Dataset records
+++

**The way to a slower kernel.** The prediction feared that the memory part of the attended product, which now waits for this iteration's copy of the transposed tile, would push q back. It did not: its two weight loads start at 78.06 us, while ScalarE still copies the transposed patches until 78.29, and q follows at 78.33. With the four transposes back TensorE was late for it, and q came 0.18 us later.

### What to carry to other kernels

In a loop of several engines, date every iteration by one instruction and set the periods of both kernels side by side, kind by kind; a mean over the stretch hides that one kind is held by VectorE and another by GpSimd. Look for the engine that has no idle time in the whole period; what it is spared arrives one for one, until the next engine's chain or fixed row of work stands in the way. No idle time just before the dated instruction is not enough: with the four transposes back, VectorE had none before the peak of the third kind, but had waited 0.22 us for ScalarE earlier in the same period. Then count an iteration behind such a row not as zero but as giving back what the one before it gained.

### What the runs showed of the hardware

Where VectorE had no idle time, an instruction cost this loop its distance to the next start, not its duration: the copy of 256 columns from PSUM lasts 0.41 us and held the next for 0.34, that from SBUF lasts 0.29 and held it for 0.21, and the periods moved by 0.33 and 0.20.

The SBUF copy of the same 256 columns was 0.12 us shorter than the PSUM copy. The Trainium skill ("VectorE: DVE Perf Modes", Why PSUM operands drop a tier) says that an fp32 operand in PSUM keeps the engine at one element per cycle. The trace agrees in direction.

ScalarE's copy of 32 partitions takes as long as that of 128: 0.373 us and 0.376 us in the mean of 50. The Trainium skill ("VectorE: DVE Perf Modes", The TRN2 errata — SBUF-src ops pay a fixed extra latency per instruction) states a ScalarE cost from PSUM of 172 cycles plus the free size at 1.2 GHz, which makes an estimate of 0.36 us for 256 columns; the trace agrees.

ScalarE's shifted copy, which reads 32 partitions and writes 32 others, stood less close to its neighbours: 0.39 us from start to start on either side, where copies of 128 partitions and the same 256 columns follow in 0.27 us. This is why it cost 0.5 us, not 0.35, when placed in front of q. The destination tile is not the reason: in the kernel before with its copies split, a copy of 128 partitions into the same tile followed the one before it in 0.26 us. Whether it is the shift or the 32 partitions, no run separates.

+++

Instructions for the task: Repeat the data exactly. Omit nothing.

Problem solution:
**The way to a slower kernel.** The prediction feared that the memory part of the attended product, which now waits for this iteration's copy of the transposed tile, would push q back. It did not: its two weight loads start at 78.06 us, while ScalarE still copies the transposed patches until 78.29, and q follows at 78.33. With the four transposes back TensorE was late for it, and q came 0.18 us later.

### What to carry to other kernels

In a loop of several engines, date every iteration by one instruction and set the periods of both kernels side by side, kind by kind; a mean over the stretch hides that one kind is held by VectorE and another by GpSimd. Look for the engine that has no idle time in the whole period; what it is spared arrives one for one, until the next engine's chain or fixed row of work stands in the way. No idle time just before the dated instruction is not enough: with the four transposes back, VectorE had none before the peak of the third kind, but had waited 0.22 us for ScalarE earlier in the same period. Then count an iteration behind such a row not as zero but as giving back what the one before it gained.

### What the runs showed of the hardware

Where VectorE had no idle time, an instruction cost this loop its distance to the next start, not its duration: the copy of 256 columns from PSUM lasts 0.41 us and held the next for 0.34, that from SBUF lasts 0.29 and held it for 0.21, and the periods moved by 0.33 and 0.20.

The SBUF copy of the same 256 columns was 0.12 us shorter than the PSUM copy. The Trainium skill ("VectorE: DVE Perf Modes", Why PSUM operands drop a tier) says that an fp32 operand in PSUM keeps the engine at one element per cycle. The trace agrees in direction.

ScalarE's copy of 32 partitions takes as long as that of 128: 0.373 us and 0.376 us in the mean of 50. The Trainium skill ("VectorE: DVE Perf Modes", The TRN2 errata — SBUF-src ops pay a fixed extra latency per instruction) states a ScalarE cost from PSUM of 172 cycles plus the free size at 1.2 GHz, which makes an estimate of 0.36 us for 256 columns; the trace agrees.

ScalarE's shifted copy, which reads 32 partitions and writes 32 others, stood less close to its neighbours: 0.39 us from start to start on either side, where copies of 128 partitions and the same 256 columns follow in 0.27 us. This is why it cost 0.5 us, not 0.35, when placed in front of q. The destination tile is not the reason: in the kernel before with its copies split, a copy of 128 partitions into the same tile followed the one before it in 0.26 us. Whether it is the shift or the 32 partitions, no run separates.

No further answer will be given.